Il me plaît de saluer ici la démarche d’Édouard Philippe pour l’instauration du 80 km/h sur le réseau bidirectionnel sans séparateur central comme une belle action de santé publique : identification du problème (l’essentiel de la mortalité concerne ces routes), vérification de l’existence d’une réponse pertinente et facilement applicable (diminution de la vitesse maximale autorisée et donc de la vitesse de circulation, contrôle facile), absence d’effet délétère majeur et évaluation de l’efficacité sur des indicateurs simples et définis (diminution du nombre de morts et blessés). Le Premier ministre a eu raison de ne pas se laisser bousculer par les opposants qui, sous des prétextes divers, réclament l’abandon ou l’adaptation de la mesure. Il est noble de résister quand il s’agit de sauver trois cents ou quatre cents vies chaque année.
Nier que le nombre d’accidents, de morts et blessés fléchira revient à rejeter une loi physique élémentaire : E =1/2mv² ! Moins d’énergie, c’est une distance d’arrêt raccourcie et des dégâts évidemment moindres. Pour ceux qui ne croient que ce qu’ils voient, évoquons le modèle mathématique de Nilsson et Elvik à la validité toujours vérifiée en France et dans le monde, il démontre qu’une diminution de 1 % de la vitesse génère une réduction de 4 % de la mortalité.

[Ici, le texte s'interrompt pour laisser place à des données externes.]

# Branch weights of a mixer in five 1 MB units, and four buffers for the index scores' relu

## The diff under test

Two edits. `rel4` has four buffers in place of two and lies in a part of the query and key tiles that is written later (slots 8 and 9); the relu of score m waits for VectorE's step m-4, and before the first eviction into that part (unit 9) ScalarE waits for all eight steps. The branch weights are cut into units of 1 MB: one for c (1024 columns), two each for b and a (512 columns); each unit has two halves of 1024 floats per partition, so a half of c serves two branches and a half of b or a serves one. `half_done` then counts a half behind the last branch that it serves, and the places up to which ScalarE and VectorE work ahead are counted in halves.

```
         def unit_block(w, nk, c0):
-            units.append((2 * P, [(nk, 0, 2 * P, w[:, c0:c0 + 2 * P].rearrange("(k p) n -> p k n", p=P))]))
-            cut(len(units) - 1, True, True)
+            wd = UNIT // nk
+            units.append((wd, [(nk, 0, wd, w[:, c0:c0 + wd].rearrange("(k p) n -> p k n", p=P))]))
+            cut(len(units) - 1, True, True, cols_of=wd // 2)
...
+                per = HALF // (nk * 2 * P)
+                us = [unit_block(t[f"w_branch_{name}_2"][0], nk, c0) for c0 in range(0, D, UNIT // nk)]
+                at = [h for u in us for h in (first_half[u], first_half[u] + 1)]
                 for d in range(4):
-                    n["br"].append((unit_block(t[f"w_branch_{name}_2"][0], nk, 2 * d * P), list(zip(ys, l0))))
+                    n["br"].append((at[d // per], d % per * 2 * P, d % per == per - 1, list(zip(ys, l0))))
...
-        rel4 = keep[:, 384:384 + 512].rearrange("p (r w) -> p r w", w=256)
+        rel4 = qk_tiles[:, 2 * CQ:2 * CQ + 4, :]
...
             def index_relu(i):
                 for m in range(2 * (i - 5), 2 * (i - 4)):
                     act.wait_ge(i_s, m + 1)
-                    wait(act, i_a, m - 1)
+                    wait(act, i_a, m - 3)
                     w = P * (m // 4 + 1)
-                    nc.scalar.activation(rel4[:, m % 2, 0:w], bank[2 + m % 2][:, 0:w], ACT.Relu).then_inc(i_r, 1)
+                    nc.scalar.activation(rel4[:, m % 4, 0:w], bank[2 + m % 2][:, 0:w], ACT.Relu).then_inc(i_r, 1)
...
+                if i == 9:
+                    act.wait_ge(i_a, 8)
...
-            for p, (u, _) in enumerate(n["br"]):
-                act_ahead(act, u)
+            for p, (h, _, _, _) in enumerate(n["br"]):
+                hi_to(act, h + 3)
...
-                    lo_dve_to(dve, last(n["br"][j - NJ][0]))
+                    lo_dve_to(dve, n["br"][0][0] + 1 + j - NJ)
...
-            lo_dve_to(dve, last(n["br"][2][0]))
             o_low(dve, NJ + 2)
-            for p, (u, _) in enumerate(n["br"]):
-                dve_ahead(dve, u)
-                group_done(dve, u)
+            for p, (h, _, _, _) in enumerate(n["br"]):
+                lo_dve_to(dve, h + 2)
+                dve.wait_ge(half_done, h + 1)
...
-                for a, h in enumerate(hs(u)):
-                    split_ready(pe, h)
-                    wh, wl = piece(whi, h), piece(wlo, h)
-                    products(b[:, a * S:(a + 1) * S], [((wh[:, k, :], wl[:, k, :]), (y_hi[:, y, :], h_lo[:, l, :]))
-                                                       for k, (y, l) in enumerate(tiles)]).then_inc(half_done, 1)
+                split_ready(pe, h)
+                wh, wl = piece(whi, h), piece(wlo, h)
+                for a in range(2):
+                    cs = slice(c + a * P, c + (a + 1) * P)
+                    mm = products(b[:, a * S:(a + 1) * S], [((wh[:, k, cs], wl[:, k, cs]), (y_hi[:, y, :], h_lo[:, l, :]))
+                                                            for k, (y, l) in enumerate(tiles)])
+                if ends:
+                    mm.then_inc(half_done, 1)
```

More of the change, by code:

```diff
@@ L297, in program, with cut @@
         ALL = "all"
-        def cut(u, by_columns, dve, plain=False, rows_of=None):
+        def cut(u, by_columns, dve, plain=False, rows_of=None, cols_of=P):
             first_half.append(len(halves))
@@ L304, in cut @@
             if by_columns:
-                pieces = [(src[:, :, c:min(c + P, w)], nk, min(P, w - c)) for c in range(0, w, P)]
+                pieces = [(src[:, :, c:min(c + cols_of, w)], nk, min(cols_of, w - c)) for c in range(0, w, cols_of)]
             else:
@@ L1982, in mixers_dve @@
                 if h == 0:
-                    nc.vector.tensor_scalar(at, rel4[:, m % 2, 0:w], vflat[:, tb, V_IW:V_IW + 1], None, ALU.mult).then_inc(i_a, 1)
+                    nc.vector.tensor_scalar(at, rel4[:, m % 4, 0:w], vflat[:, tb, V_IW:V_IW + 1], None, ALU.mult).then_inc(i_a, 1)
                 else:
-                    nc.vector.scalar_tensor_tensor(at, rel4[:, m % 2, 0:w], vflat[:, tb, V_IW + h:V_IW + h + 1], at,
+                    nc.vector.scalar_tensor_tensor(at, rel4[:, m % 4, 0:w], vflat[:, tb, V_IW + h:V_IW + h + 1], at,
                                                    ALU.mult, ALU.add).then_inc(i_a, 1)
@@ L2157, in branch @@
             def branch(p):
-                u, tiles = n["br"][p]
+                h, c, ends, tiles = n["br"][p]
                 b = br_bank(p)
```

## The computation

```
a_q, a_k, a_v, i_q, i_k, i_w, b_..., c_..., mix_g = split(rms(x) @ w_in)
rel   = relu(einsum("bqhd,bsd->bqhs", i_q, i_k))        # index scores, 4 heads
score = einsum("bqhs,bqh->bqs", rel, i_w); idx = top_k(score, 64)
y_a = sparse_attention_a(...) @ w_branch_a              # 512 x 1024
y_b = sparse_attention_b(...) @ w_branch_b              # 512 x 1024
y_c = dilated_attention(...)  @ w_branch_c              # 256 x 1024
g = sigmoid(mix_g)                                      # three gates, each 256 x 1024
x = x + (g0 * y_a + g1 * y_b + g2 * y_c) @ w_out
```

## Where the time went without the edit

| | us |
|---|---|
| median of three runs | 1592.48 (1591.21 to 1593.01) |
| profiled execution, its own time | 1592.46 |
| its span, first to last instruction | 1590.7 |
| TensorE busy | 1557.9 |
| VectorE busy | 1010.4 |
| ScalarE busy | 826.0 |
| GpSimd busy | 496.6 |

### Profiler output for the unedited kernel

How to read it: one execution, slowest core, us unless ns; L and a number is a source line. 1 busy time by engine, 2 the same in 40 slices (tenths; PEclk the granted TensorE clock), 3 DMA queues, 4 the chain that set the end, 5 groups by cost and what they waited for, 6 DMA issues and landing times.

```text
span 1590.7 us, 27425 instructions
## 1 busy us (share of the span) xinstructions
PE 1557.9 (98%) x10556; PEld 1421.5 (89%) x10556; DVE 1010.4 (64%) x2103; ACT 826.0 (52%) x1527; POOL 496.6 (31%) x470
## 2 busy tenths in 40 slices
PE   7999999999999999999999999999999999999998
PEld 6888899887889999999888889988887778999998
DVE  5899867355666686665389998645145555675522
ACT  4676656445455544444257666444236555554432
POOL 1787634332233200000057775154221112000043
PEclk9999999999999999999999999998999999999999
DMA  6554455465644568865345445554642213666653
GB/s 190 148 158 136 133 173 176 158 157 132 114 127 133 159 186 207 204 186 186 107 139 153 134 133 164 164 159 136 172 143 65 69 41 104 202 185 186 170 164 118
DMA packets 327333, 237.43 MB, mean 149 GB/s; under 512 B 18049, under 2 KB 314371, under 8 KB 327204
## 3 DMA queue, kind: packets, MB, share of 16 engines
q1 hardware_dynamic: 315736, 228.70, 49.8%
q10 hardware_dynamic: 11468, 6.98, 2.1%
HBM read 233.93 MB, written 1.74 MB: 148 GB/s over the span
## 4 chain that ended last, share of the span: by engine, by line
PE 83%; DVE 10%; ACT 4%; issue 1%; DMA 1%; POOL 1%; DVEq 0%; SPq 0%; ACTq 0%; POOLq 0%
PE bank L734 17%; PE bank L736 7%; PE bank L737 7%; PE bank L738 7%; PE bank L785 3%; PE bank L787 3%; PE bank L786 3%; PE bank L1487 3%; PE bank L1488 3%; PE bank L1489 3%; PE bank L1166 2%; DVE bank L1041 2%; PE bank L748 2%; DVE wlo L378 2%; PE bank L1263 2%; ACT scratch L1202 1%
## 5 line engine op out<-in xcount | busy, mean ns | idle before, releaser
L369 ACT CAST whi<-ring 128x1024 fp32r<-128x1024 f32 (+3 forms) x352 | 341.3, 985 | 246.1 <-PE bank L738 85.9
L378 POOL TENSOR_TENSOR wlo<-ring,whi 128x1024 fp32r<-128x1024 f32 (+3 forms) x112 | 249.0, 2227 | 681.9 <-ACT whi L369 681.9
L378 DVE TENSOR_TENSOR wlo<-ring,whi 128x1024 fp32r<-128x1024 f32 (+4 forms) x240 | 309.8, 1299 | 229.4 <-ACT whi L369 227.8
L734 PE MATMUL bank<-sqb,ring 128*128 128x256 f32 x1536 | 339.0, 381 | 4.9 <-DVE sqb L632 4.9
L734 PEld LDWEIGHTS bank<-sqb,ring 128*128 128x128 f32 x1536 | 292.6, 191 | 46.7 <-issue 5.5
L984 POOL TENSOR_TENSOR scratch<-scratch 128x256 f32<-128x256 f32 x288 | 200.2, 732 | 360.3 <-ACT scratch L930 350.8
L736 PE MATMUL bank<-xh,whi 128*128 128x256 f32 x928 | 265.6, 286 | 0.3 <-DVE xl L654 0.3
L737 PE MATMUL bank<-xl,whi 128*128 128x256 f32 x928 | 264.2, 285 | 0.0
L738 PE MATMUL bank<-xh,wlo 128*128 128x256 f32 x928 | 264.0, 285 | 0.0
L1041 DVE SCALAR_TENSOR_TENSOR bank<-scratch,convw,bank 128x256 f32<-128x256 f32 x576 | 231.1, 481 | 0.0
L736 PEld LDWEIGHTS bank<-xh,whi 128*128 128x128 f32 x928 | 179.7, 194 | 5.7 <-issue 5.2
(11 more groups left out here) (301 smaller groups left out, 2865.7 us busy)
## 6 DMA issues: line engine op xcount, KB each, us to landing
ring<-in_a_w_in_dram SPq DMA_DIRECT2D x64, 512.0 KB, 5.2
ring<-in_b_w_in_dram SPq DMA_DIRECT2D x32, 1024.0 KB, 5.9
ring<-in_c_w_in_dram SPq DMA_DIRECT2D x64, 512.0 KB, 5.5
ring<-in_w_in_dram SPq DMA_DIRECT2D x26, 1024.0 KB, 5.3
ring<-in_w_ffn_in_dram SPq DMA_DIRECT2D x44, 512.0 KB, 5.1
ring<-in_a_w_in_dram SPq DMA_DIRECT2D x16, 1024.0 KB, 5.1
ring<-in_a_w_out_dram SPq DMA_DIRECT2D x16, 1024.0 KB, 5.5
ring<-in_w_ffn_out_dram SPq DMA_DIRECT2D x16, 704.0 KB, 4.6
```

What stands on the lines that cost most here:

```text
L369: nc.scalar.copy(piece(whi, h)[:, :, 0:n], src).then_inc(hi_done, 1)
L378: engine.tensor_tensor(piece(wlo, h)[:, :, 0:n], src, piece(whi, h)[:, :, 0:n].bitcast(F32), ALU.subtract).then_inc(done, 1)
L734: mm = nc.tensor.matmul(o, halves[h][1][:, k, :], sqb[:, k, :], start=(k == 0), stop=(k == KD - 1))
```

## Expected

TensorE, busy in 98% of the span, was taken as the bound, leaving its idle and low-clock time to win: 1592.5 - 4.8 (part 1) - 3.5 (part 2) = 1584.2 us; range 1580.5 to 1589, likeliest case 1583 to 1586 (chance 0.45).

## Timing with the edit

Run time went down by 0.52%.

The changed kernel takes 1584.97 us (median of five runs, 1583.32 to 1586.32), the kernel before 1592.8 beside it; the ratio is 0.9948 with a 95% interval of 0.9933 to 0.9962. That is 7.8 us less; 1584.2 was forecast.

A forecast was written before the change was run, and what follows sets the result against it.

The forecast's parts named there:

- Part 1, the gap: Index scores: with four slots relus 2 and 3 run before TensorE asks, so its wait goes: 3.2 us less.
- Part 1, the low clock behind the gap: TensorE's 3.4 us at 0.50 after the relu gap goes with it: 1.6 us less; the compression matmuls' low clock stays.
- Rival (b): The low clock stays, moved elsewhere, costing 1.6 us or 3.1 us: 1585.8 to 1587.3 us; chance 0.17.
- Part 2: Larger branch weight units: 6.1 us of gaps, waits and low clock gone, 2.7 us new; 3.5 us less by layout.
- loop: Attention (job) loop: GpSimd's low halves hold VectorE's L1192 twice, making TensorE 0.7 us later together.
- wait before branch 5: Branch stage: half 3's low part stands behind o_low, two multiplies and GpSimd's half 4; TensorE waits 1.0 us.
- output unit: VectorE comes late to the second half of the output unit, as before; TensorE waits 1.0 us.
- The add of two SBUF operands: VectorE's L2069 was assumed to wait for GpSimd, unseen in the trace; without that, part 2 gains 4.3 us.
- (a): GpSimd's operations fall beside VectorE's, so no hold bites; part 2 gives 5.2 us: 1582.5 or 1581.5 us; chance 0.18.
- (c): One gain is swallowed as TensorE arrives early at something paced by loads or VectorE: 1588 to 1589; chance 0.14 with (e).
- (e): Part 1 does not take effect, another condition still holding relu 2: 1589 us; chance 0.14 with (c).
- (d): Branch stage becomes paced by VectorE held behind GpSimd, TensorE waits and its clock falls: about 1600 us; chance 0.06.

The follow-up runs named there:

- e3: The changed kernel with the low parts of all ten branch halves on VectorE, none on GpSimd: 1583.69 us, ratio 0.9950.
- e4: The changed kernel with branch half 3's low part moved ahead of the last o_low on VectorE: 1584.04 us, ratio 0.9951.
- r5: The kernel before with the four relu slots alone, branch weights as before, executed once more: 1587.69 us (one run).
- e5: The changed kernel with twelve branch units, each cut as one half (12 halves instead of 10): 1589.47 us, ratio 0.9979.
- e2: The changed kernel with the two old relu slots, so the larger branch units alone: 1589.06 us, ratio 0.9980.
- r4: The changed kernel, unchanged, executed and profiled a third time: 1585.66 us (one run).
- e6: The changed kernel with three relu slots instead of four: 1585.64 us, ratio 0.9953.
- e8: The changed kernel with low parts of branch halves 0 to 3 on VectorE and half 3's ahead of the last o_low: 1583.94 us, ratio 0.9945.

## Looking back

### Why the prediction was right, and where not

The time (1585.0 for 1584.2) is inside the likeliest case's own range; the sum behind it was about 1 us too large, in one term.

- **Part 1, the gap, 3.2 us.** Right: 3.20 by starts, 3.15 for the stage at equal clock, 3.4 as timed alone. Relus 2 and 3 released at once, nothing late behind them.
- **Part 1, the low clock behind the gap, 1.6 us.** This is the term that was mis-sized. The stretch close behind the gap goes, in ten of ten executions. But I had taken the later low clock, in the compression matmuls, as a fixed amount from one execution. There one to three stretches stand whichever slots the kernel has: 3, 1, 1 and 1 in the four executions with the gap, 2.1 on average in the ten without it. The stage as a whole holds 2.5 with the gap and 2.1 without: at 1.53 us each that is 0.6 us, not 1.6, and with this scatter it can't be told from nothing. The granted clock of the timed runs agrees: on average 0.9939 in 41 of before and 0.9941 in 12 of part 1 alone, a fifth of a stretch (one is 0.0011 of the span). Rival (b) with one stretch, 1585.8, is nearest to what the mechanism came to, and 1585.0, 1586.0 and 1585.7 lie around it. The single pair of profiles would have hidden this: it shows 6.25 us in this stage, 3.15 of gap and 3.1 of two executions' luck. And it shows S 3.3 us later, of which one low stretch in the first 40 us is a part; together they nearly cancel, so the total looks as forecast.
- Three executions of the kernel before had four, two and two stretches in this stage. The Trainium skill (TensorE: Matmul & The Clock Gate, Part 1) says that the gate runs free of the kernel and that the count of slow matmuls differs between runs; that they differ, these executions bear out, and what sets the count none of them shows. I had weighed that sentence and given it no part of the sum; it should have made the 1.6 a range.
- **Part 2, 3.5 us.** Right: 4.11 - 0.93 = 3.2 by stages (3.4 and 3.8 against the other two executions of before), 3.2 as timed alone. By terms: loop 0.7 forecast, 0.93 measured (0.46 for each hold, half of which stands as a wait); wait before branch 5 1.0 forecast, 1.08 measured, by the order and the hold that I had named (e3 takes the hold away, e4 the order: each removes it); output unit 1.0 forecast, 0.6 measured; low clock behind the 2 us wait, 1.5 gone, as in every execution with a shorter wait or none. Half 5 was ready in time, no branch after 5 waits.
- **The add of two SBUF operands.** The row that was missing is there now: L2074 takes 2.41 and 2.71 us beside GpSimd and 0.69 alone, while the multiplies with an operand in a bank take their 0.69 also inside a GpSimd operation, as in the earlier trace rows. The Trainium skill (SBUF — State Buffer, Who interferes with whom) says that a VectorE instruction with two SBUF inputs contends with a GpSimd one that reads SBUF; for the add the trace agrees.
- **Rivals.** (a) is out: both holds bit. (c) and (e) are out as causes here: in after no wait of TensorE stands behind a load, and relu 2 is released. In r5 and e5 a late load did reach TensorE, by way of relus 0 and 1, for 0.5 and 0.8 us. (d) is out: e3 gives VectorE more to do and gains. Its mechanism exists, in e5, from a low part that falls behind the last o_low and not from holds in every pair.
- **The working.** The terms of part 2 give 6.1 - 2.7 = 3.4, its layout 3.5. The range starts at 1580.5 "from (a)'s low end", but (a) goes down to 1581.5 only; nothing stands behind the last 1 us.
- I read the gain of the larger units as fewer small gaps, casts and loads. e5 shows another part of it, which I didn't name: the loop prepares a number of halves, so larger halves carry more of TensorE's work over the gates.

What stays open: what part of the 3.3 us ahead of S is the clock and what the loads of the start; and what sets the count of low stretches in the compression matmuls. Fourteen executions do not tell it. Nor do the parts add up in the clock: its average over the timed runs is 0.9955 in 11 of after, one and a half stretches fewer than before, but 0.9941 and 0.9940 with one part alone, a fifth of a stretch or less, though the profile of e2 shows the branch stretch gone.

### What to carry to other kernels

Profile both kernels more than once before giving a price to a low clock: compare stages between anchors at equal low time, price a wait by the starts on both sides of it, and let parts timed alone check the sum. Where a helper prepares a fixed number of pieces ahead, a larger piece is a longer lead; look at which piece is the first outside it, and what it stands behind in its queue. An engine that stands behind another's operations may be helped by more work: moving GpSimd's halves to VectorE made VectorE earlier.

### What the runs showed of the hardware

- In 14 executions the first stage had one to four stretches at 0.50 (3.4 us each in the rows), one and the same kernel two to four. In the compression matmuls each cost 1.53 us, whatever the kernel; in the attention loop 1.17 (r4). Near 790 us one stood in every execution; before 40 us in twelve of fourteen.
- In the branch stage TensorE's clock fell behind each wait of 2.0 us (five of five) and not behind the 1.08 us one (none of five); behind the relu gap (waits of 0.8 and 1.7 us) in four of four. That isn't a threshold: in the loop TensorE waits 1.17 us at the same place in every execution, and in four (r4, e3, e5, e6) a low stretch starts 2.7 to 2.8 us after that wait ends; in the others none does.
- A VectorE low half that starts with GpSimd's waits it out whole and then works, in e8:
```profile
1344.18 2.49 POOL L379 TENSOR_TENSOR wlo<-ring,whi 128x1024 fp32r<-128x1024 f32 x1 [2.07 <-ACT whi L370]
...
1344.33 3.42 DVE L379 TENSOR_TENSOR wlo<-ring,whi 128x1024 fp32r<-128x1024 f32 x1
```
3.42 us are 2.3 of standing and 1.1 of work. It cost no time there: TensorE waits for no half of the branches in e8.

Le réseau concerné est le plus dangereux
Proposer des adaptations territoriales, c’est faire fi des réalités de terrain : le réseau concerné est le plus dangereux en dépit d’idées véhiculées selon lesquelles une belle route droite permettrait de foncer à moindre risque. Nos collègues urgentistes savent la gravité des chocs sur ces portions « roulantes » et faussement rassurantes. Les secteurs concernés par le 80 km/h s’avèrent valides. Accepter de laisser décider les élus locaux eût été choisir de différer sine die une mesure urgente de sécurité routière.
Le comble de la méprise est atteint quand on argue d’une mesure pénalisante pour les habitants des campagnes et prises par les parisiens ! Si « pénaliser » c’est éviter des vies brisées et des drames humains, si défendre les usagers de routes mortifères c’est choisir par démagogie ou ignorance de les exposer à un surrisque quantifié, il faudra vraiment trouver des arguments costauds pour convaincre que l’on agit uniquement pour protéger ses concitoyens ! Comment ne pas s’étonner que l’on s’indigne face aux déserts médicaux ou hospitaliers et concomitamment dénigre une mesure préventive efficace.
Des recommandations d'experts
Le leitmotiv d’une perte de temps est si insignifiant que je ne développerai pas plus, puisque s’agissant de mettre en balance quelques dizaines de seconde et la vie sauve, le choix pour un professionnel de santé n’a rien de cornélien. Du même acabit que les 920 millions de recettes issues des radars face aux 50 milliards de coût de l’insécurité routière. Un truisme encore : les habitants des zones urbaines ne sont pas concernés… mais ils échangeraient volontiers les bouchons dans le centre des agglomérations limité à 30 km/h, les voies rapides ou boulevards périphériques encombrés contre une pointe à 80 km/h !
Quand la commission que je préside au Conseil National de la Sécurité Routière avait présenté et fait adopter, sur la base des publications des experts, une recommandation d’ailleurs conforme à ce que le gouvernement déploie cinq ans plus tard, je savais que la suite serait pleine d’embûches. La dérobade de Bernard Cazeneuve, alors Ministre de l’intérieur, lançant une expérimentation trop modeste pour apporter quelque élément statistiquement exploitable n’a pas contribué à préparer sereinement les esprits.
Je ne suis pas un bobo parisien !
Néanmoins, il y a fort à parier que dans quelques années, ces pasionarias opposées au 80 km/h, qui au nom de la liberté, qui au nom de la sécurité routière, qui parce qu’ils affirment que ce n’est pas « la solution » et que l’on ferait mieux de s’attaquer aux autres problèmes, seront regardées avec un regard étonné et amusé. Rien ne doit être négligé, mais il faut agir prioritairement là où c’est efficace immédiatement.
Pour couper court aux objections habituelles, je ne suis pas un bobo parisien autophobe : je suis médecin, j’exerce en province et parcours chaque année plus de 30 000 km. Je n’ai pas de conflit d’intérêts puisque ni moi, ni l’Automobile-Club Médical de France ne vivons de subsides publics. C’est donc avec fierté et conviction que je contribue à mener ce combat pour la vie.